WHAT TO DO = Starting with the line containing "Verdict before the" and going on through the line containing "Core 0: ACT", return the lines of the data below exactly, and only those.

THE INPUT Block Start

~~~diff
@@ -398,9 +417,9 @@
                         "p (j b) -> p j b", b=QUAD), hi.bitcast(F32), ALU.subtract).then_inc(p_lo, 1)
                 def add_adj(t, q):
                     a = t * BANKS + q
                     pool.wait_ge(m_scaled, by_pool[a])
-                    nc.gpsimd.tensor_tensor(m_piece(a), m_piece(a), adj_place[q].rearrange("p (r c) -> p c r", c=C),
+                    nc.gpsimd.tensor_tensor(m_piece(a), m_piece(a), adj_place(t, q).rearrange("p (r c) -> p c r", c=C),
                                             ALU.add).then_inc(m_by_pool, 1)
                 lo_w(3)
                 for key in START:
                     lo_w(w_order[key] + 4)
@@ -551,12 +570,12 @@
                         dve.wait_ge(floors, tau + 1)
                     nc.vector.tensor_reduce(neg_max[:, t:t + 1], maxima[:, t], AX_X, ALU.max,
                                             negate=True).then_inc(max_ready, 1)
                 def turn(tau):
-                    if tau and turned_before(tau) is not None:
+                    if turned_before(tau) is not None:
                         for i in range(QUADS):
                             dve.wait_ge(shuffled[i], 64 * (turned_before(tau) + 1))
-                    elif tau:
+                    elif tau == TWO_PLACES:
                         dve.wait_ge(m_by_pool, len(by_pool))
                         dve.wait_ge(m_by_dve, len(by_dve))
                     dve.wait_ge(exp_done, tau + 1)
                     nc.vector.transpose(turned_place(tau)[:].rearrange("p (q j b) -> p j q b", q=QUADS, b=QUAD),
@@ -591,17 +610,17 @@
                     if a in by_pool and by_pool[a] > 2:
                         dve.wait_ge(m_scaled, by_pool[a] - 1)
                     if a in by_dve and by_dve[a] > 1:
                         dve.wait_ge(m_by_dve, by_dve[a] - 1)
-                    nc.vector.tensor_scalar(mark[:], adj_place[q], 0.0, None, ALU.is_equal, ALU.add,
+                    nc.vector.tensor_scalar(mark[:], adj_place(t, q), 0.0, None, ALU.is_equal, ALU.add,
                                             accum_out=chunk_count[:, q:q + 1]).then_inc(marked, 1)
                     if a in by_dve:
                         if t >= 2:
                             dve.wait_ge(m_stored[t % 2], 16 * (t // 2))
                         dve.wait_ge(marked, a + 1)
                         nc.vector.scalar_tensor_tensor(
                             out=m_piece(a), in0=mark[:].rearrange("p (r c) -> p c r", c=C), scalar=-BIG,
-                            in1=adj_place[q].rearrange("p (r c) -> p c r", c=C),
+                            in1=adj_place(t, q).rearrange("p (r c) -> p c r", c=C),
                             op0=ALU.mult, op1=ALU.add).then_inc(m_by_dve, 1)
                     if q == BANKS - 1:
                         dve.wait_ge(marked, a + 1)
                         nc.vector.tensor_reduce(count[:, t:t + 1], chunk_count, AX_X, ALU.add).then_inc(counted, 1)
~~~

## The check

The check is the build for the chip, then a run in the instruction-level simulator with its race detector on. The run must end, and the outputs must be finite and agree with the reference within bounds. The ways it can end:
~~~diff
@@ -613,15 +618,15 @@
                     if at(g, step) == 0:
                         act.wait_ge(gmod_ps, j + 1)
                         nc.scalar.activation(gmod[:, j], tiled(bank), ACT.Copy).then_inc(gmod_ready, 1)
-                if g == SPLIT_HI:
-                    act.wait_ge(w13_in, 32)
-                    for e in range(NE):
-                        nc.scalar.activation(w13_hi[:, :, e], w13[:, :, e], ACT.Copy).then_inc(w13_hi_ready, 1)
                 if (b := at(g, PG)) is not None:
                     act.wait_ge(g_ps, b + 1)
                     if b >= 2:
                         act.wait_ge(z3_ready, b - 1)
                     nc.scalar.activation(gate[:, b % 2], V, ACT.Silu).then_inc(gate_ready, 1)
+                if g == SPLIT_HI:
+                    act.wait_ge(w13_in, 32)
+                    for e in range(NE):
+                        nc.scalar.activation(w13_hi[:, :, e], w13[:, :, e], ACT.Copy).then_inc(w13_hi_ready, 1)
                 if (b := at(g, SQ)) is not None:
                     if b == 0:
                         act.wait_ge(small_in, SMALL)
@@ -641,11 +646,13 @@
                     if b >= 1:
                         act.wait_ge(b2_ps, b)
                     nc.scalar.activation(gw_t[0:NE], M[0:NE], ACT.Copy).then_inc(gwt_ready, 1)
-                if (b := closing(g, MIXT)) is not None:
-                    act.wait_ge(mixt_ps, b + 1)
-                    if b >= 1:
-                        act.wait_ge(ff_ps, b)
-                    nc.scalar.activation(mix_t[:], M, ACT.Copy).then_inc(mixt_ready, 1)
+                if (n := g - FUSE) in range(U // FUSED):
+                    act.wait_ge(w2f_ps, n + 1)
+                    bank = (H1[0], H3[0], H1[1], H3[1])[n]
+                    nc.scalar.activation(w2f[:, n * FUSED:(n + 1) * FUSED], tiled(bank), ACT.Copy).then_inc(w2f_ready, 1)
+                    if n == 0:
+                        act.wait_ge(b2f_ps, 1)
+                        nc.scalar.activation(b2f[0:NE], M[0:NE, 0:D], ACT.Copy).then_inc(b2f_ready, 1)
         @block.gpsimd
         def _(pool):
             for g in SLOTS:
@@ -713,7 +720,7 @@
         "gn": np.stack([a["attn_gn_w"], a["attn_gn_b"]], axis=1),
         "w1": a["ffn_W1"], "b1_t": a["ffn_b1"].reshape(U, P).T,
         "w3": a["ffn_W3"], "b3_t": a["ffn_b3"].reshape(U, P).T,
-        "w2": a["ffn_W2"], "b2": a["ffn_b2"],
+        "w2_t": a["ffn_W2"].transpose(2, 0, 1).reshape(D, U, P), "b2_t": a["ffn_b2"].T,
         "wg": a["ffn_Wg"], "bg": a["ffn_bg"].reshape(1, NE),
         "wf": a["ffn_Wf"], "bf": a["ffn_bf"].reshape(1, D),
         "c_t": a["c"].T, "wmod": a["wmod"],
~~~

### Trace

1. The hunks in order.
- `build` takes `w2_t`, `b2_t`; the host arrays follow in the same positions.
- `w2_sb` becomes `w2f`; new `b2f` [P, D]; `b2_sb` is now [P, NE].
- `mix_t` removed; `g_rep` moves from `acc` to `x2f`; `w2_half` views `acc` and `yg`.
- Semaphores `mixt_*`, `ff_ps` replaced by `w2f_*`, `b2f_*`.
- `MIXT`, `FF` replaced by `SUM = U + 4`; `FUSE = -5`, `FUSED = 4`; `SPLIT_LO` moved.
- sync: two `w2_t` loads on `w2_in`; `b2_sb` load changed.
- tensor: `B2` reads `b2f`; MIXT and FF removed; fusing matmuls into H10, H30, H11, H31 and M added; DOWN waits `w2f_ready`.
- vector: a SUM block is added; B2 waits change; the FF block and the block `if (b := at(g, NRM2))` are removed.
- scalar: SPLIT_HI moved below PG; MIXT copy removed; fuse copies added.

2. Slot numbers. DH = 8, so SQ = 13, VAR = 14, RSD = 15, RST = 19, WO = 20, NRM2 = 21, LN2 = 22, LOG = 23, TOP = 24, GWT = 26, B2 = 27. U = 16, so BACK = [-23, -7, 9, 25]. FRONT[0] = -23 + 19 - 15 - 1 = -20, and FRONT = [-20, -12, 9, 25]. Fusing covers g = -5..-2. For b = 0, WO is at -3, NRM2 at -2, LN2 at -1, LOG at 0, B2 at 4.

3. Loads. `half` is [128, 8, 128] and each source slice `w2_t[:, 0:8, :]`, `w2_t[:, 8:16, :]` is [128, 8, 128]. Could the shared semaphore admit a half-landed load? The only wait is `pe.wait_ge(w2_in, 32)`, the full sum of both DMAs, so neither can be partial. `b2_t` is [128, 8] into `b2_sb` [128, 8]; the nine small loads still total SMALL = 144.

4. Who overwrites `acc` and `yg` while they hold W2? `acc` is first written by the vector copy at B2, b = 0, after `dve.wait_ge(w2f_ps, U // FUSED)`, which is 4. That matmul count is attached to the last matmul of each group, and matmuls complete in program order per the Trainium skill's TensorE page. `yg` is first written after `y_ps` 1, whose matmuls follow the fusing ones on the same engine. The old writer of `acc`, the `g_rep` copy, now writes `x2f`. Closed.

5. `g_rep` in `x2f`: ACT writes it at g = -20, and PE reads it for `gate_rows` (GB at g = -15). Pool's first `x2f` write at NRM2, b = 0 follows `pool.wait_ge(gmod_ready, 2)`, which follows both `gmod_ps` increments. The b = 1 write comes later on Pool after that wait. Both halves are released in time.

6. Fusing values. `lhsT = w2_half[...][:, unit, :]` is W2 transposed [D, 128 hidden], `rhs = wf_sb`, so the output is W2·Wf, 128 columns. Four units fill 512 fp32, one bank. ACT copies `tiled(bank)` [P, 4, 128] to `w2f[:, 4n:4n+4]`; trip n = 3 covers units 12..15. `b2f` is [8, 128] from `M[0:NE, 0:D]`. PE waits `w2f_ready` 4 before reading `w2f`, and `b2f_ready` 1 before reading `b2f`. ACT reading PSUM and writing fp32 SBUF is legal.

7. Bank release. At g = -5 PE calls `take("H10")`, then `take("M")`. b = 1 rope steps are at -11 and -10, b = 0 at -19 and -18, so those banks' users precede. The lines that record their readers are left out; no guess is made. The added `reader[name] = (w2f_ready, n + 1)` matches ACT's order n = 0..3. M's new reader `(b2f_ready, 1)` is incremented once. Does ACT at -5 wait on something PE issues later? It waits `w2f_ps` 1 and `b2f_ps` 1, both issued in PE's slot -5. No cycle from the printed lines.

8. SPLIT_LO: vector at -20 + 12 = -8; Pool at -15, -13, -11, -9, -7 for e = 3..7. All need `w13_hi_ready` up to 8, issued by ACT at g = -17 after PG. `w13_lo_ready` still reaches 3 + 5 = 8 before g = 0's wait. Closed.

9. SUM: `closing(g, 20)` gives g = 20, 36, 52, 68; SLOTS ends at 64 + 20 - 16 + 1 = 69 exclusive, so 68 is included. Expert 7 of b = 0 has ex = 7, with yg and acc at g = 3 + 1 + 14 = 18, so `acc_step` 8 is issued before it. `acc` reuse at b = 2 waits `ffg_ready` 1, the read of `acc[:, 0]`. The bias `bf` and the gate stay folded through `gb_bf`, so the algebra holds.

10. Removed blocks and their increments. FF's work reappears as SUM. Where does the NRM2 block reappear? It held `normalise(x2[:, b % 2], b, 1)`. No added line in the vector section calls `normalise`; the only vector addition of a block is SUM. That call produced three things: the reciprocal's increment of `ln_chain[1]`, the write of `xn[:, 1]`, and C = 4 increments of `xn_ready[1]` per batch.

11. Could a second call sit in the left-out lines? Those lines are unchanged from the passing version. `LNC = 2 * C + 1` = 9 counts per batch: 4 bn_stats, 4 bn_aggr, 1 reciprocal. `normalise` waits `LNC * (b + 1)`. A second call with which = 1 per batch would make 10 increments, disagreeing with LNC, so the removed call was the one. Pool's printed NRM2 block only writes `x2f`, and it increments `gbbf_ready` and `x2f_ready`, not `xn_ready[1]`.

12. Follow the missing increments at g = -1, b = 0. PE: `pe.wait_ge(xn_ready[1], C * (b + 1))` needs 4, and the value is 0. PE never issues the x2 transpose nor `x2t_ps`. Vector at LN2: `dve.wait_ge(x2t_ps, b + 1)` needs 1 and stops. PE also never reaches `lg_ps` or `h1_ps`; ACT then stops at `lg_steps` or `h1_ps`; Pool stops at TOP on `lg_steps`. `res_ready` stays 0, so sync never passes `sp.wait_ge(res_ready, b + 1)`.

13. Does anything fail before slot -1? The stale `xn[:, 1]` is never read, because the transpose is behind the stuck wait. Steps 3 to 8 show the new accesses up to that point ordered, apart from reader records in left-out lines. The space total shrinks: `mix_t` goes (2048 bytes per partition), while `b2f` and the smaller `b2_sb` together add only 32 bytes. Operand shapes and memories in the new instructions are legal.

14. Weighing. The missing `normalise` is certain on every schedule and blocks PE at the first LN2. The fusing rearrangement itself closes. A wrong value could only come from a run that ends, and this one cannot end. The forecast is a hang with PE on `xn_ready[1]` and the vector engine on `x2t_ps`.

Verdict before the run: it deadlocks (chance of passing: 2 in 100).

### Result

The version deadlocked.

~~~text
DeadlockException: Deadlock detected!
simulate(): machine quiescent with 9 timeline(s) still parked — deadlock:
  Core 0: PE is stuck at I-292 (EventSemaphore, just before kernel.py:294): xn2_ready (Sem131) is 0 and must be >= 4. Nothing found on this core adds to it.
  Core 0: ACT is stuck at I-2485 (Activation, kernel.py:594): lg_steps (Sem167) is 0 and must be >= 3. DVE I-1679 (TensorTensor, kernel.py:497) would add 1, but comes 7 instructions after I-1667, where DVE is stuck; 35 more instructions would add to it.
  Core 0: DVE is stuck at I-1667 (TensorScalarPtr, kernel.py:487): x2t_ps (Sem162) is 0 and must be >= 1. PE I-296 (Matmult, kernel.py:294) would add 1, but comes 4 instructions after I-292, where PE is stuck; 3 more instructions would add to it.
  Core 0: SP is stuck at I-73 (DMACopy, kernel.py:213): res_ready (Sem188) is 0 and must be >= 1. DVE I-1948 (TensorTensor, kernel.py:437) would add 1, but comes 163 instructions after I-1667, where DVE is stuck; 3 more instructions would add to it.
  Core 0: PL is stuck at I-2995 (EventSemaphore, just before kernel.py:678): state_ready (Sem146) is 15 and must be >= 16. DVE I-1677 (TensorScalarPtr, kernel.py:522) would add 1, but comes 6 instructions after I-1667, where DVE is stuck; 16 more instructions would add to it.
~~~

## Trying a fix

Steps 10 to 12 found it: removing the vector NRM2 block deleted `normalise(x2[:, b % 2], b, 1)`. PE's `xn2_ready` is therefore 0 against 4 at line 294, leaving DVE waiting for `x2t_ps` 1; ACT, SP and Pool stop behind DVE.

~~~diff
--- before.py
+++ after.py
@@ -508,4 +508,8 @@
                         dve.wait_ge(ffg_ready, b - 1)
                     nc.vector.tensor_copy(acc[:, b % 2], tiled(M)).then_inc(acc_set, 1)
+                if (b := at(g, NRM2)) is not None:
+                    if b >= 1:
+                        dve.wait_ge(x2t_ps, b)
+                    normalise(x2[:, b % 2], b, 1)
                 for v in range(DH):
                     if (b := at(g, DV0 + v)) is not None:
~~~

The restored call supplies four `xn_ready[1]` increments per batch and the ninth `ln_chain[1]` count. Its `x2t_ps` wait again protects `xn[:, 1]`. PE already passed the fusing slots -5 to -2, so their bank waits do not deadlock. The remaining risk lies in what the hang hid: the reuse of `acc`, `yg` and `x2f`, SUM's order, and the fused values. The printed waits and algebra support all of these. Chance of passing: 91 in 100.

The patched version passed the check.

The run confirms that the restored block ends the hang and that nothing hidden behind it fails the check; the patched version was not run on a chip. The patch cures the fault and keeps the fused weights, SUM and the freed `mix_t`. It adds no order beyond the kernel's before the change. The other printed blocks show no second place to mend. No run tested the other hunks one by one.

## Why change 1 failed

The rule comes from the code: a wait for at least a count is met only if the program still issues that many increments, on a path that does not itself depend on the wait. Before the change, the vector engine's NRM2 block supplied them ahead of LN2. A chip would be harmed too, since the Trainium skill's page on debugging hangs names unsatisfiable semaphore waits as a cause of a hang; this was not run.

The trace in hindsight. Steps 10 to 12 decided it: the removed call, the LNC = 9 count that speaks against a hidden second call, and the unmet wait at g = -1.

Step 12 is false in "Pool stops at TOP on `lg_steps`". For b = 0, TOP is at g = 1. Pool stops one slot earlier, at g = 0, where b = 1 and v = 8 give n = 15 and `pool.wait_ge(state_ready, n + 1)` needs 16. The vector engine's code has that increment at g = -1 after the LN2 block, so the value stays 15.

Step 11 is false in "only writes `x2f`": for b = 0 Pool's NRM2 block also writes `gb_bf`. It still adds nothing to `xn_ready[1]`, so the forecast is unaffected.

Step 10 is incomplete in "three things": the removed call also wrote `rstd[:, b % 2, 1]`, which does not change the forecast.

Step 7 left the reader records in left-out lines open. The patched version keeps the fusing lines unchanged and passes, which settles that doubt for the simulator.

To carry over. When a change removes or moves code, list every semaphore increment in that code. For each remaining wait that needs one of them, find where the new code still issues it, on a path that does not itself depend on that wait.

THE INPUT Block End

WRITTEN ANSWER =
Verdict before the run: it deadlocks (chance of passing: 2 in 100).

### Result

The version deadlocked.

~~~text
DeadlockException: Deadlock detected!
simulate(): machine quiescent with 9 timeline(s) still parked — deadlock:
  Core 0: PE is stuck at I-292 (EventSemaphore, just before kernel.py:294): xn2_ready (Sem131) is 0 and must be >= 4. Nothing found on this core adds to it.
  Core 0: ACT is stuck at I-2485 (Activation, kernel.py:594): lg_steps (Sem167) is 0 and must be >= 3. DVE I-1679 (TensorTensor, kernel.py:497) would add 1, but comes 7 instructions after I-1667, where DVE is stuck; 35 more instructions would add to it.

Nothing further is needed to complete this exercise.